The TRP performance of Zee Bangla's flagship programmes is worth understanding in some detail, because it directly determines the CPRP efficiency of any ad campaign built around those shows. Dadagiri, which benefits from Sourav Ganguly's extraordinary cultural status in Bengal, consistently ranks among the highest-rated shows on the channel; Didi No. 1, the long-running game show format, delivers strong female viewership numbers which are particularly valuable for FMCG advertising clients. The channel's daily soap programming in the prime time band drives the bulk of its weekly GRP accumulation, which is why prime time FCT on Zee Bangla commands the rates it does.

Beyond West Bengal, Zee Bangla's audience reach extends into the Bengali-speaking diaspora across urban India — Kolkata's satellite towns, parts of Jharkhand, Assam, and Tripura all contribute to the channel's total viewership universe. For brands with a pan-India campaign strategy that includes a specific Bengali market objective, Zee Bangla TV advertising offers a way to reach this audience on a single platform; the channel is available across DTH platforms and cable networks nationally, and its subscriber base on DD Free Dish adds a significant mass-market reach component that is often underestimated in urban-focused media planning discussions.

How Are GRPs and CPRP Calculated for a Zee Bangla TV Campaign?

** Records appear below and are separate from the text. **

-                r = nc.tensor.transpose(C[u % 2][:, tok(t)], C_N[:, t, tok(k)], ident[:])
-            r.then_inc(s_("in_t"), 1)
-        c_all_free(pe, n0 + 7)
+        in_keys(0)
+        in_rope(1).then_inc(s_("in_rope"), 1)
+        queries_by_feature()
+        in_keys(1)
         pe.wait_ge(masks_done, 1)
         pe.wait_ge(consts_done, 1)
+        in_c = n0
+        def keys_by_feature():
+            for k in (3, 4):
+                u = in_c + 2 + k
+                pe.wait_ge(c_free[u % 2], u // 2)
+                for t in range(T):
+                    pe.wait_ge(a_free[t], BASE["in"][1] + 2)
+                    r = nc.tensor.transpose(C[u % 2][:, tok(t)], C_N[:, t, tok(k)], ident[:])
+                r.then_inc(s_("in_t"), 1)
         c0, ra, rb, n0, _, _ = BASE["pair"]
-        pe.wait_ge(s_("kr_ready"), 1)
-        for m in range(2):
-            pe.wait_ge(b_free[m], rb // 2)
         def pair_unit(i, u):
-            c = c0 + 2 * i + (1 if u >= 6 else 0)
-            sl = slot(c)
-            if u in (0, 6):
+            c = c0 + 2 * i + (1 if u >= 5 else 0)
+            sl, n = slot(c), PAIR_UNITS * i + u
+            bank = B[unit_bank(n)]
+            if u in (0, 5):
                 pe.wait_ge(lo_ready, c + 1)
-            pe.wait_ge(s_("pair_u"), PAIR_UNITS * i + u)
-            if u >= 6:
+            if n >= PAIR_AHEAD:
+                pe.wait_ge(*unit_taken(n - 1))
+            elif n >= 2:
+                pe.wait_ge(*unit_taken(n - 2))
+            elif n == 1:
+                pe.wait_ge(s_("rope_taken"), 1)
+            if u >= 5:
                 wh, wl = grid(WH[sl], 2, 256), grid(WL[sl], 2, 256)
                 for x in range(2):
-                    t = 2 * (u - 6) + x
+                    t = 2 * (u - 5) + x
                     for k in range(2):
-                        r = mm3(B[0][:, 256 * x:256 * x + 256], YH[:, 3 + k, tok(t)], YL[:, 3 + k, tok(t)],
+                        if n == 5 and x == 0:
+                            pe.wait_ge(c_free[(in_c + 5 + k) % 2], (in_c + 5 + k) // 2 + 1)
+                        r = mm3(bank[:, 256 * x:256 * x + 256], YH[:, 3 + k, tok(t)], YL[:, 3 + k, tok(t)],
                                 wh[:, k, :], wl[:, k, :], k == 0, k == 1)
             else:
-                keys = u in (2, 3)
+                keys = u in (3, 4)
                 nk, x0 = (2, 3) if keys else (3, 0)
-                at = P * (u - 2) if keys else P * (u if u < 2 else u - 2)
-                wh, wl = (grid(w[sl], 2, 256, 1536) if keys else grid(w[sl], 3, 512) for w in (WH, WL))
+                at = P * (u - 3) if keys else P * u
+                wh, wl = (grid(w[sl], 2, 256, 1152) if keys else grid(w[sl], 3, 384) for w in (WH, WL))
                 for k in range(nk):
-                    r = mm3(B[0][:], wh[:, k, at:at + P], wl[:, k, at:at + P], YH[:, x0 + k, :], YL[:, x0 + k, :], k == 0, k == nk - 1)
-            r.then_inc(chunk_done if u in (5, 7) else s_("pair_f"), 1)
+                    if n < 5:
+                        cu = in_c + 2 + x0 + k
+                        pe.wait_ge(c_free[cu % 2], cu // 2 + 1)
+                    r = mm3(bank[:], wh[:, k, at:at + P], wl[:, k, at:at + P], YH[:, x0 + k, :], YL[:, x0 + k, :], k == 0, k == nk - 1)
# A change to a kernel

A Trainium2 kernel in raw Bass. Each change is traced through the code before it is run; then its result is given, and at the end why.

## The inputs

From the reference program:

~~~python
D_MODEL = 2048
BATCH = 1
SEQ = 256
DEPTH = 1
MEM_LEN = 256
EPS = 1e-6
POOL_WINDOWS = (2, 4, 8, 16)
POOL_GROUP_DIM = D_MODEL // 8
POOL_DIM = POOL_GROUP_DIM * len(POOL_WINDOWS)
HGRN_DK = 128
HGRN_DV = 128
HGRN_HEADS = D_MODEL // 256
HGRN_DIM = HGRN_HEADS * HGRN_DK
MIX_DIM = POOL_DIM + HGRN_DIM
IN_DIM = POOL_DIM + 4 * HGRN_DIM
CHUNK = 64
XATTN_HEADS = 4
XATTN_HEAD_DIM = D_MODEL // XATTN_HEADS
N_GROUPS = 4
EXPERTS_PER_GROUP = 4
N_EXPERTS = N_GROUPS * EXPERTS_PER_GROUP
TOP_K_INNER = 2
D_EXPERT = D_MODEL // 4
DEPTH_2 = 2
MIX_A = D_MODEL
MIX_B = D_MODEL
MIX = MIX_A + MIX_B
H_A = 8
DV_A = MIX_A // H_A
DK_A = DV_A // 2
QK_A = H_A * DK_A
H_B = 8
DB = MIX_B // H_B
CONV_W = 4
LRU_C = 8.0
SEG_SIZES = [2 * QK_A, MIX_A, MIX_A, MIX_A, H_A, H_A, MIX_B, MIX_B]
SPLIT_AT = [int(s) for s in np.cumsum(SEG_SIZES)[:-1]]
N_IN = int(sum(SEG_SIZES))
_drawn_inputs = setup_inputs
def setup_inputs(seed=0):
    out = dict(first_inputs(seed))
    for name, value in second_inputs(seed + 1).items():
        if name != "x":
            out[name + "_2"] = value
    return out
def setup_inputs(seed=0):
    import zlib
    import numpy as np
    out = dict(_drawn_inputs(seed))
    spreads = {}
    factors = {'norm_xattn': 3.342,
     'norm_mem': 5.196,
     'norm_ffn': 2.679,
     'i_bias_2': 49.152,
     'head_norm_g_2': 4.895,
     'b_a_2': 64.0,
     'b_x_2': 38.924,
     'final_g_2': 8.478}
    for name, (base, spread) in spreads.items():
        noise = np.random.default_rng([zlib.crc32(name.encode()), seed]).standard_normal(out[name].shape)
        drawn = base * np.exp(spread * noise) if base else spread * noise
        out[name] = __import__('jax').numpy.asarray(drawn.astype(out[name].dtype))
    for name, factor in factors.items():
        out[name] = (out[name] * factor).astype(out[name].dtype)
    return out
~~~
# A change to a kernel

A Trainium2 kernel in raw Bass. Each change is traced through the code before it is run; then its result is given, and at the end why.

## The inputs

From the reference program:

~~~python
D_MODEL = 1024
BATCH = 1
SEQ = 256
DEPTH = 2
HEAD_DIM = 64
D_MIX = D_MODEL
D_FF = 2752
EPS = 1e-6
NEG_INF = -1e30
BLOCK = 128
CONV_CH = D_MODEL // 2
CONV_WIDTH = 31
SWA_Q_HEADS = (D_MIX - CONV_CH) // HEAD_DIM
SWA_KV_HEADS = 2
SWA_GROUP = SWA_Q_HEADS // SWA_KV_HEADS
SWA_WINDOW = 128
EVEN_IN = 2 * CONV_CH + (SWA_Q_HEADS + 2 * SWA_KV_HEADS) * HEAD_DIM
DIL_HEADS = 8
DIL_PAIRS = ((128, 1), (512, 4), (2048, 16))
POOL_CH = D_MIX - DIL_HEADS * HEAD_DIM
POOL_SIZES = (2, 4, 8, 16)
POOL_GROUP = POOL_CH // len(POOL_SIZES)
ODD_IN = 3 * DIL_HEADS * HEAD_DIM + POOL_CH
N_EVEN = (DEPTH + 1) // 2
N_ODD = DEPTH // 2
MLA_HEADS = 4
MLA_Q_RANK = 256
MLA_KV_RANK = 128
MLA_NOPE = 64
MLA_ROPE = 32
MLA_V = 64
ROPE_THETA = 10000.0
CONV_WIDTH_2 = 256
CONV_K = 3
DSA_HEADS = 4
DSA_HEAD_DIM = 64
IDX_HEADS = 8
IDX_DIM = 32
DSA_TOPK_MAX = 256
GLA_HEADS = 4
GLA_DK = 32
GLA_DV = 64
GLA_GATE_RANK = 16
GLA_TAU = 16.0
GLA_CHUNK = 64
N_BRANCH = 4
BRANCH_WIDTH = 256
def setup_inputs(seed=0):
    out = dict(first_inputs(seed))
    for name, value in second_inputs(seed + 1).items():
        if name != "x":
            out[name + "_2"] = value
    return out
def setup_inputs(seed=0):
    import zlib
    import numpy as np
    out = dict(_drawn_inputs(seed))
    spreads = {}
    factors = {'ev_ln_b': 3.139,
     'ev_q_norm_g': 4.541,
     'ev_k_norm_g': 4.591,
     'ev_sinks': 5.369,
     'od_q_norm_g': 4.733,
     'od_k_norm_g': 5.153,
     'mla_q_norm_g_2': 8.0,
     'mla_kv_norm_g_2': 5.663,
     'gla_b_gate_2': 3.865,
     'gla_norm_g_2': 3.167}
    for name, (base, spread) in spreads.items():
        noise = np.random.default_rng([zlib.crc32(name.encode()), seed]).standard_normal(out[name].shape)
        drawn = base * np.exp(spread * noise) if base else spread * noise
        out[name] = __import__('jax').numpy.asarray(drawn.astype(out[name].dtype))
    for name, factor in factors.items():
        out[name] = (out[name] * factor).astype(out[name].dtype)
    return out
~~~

Media planners who are new to television advertising sometimes find GRP and CPRP calculations opaque, which is understandable because the metrics are genuinely more complex than digital equivalents like CPM or CPC. A GRP — Gross Rating Point — represents one percent of the target audience exposed to an ad once; so if a 30 second TVC on Zee Bangla reaches 10 percent of the target audience in West Bengal, that single airing delivers 10 GRPs. A campaign that accumulates 300 GRPs over four weeks has, in theory, delivered an average frequency of three exposures to the entire target audience — though in practice, reach and frequency distributions are more uneven than that simple arithmetic suggests.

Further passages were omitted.